BSE was the first stock exchange in India to introduce delivery-based settlement in stock F&O. Its rival National Stock Exchange (NSE), which dominates the derivatives segment in India, has continued with cash-based settlement. After opting for a particular mode of settlement for stock derivatives, a stock exchange is permitted to change to another mode of settlement after seeking approval from Sebi.
“BSE has not been accepted as a trading platform for derivatives. That’s why their efforts are not paying results,” said Monal Desai, vice-president and head of institutional equity derivatives at Prabhudas Lilladher. “In the derivatives segment, people are more comfortable trading on the NSE,” he added.

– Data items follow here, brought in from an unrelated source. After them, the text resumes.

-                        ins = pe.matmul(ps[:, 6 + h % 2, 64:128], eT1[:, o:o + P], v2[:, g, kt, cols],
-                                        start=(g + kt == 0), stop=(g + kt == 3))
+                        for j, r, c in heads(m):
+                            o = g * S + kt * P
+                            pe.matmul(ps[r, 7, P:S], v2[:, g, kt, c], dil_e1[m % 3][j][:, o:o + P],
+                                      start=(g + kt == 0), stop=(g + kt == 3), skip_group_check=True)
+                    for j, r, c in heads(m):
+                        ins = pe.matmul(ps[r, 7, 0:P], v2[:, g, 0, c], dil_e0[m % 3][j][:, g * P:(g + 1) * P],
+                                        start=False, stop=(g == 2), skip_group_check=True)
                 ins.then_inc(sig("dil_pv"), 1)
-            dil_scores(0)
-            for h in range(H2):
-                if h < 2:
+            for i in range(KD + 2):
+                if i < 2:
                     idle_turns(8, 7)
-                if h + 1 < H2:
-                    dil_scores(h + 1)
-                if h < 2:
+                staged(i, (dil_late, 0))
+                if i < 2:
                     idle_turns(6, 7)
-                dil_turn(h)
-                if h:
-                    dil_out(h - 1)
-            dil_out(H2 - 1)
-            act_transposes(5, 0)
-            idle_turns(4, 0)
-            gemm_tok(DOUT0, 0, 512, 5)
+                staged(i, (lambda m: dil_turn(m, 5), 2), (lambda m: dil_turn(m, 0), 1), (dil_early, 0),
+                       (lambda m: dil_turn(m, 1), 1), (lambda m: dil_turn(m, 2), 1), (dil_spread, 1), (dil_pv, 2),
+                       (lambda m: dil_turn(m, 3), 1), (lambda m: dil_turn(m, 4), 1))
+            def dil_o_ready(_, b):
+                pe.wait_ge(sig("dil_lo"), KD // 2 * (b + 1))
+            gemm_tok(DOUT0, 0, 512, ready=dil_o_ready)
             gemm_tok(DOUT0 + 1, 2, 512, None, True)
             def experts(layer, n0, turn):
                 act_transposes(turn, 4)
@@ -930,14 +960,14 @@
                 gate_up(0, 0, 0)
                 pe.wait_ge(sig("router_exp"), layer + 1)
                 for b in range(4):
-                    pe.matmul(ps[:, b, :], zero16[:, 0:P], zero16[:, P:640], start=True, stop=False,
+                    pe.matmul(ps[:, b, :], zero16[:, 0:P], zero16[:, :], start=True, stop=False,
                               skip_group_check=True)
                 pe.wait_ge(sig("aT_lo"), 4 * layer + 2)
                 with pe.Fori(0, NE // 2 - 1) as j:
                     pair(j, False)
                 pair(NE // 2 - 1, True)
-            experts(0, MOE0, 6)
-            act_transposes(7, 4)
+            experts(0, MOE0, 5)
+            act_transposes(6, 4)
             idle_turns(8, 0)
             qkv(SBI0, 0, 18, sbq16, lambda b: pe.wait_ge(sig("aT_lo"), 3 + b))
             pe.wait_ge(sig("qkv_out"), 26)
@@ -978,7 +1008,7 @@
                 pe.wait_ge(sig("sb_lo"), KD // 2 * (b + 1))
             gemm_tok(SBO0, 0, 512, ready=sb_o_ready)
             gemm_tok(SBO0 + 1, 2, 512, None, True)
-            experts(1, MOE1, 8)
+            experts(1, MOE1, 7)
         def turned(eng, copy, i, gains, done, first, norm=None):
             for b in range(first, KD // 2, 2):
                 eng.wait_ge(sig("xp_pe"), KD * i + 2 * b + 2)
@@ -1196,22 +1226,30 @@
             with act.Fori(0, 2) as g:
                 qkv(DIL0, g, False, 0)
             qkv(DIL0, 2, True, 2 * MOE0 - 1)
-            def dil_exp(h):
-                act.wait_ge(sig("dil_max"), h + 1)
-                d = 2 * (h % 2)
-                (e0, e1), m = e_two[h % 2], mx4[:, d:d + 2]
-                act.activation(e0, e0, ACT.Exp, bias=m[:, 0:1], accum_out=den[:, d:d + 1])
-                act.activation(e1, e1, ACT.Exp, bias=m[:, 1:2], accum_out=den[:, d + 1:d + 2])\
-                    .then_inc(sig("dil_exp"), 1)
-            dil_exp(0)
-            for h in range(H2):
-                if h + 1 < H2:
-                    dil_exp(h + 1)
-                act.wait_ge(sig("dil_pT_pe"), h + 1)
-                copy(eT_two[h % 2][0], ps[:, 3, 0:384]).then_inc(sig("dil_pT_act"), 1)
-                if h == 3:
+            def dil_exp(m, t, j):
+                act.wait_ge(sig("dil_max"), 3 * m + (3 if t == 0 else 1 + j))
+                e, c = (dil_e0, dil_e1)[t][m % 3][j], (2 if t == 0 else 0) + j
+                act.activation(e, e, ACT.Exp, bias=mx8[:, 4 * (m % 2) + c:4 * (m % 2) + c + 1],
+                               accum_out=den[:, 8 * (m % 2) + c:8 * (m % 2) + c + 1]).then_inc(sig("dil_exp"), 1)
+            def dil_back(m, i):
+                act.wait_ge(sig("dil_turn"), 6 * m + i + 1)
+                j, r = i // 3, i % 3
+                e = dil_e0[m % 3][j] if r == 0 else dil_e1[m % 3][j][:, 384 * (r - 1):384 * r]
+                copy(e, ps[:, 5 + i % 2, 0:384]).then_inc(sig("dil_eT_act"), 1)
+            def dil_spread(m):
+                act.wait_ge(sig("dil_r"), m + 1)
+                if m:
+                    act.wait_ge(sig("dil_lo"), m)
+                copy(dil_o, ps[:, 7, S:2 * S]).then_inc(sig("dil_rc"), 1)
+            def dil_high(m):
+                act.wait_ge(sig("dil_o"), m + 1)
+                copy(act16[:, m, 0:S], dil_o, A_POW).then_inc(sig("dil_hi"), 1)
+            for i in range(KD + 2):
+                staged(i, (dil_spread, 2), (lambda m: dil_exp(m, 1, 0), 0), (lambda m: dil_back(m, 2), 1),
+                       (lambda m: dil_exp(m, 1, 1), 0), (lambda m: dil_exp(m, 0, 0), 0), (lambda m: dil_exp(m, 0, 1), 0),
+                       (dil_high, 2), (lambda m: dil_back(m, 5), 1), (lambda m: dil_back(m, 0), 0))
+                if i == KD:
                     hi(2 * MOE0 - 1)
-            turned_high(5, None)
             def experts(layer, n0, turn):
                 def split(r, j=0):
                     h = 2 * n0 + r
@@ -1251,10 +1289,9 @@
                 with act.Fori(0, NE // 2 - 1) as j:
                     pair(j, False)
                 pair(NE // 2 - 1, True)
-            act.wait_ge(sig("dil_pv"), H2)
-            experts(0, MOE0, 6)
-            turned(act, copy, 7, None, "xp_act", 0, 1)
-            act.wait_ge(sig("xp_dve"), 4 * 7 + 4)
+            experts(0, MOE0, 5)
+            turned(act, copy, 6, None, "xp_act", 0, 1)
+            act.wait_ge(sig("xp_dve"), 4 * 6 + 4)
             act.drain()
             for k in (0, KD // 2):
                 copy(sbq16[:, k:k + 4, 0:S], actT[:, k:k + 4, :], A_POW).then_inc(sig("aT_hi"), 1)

“BSE continues to introduce innovations in the Indian market place. Due to these innovations, we have seen some activity in BSE’s derivatives market. More than 75 members have already deposited their initial margin deposits and several of them have put in initial trades,” BSE’s spokesperson said in response to an e-mail query. “We hope, as and when more members and their customer become aware of the advantages of delivery based derivatives, they will start using it in more appropriate manner. BSE has always concentrated on fulfilling investment and hedging needs of the investors,” he added.
In the last two years, BSE has made several efforts to infuse life in its moribund derivatives segment. It changed the expiry schedule for stock and index derivatives, slashed membership fee and made changes in its trading terminals, among others. However, these efforts have not yielded results so far with the aggregate turnover in its derivatives segment being just Rs 25.35 crore in March. In comparison, the turnover on NSE’s derivatives segment stood at Rs 28,77,900 crore for the same month.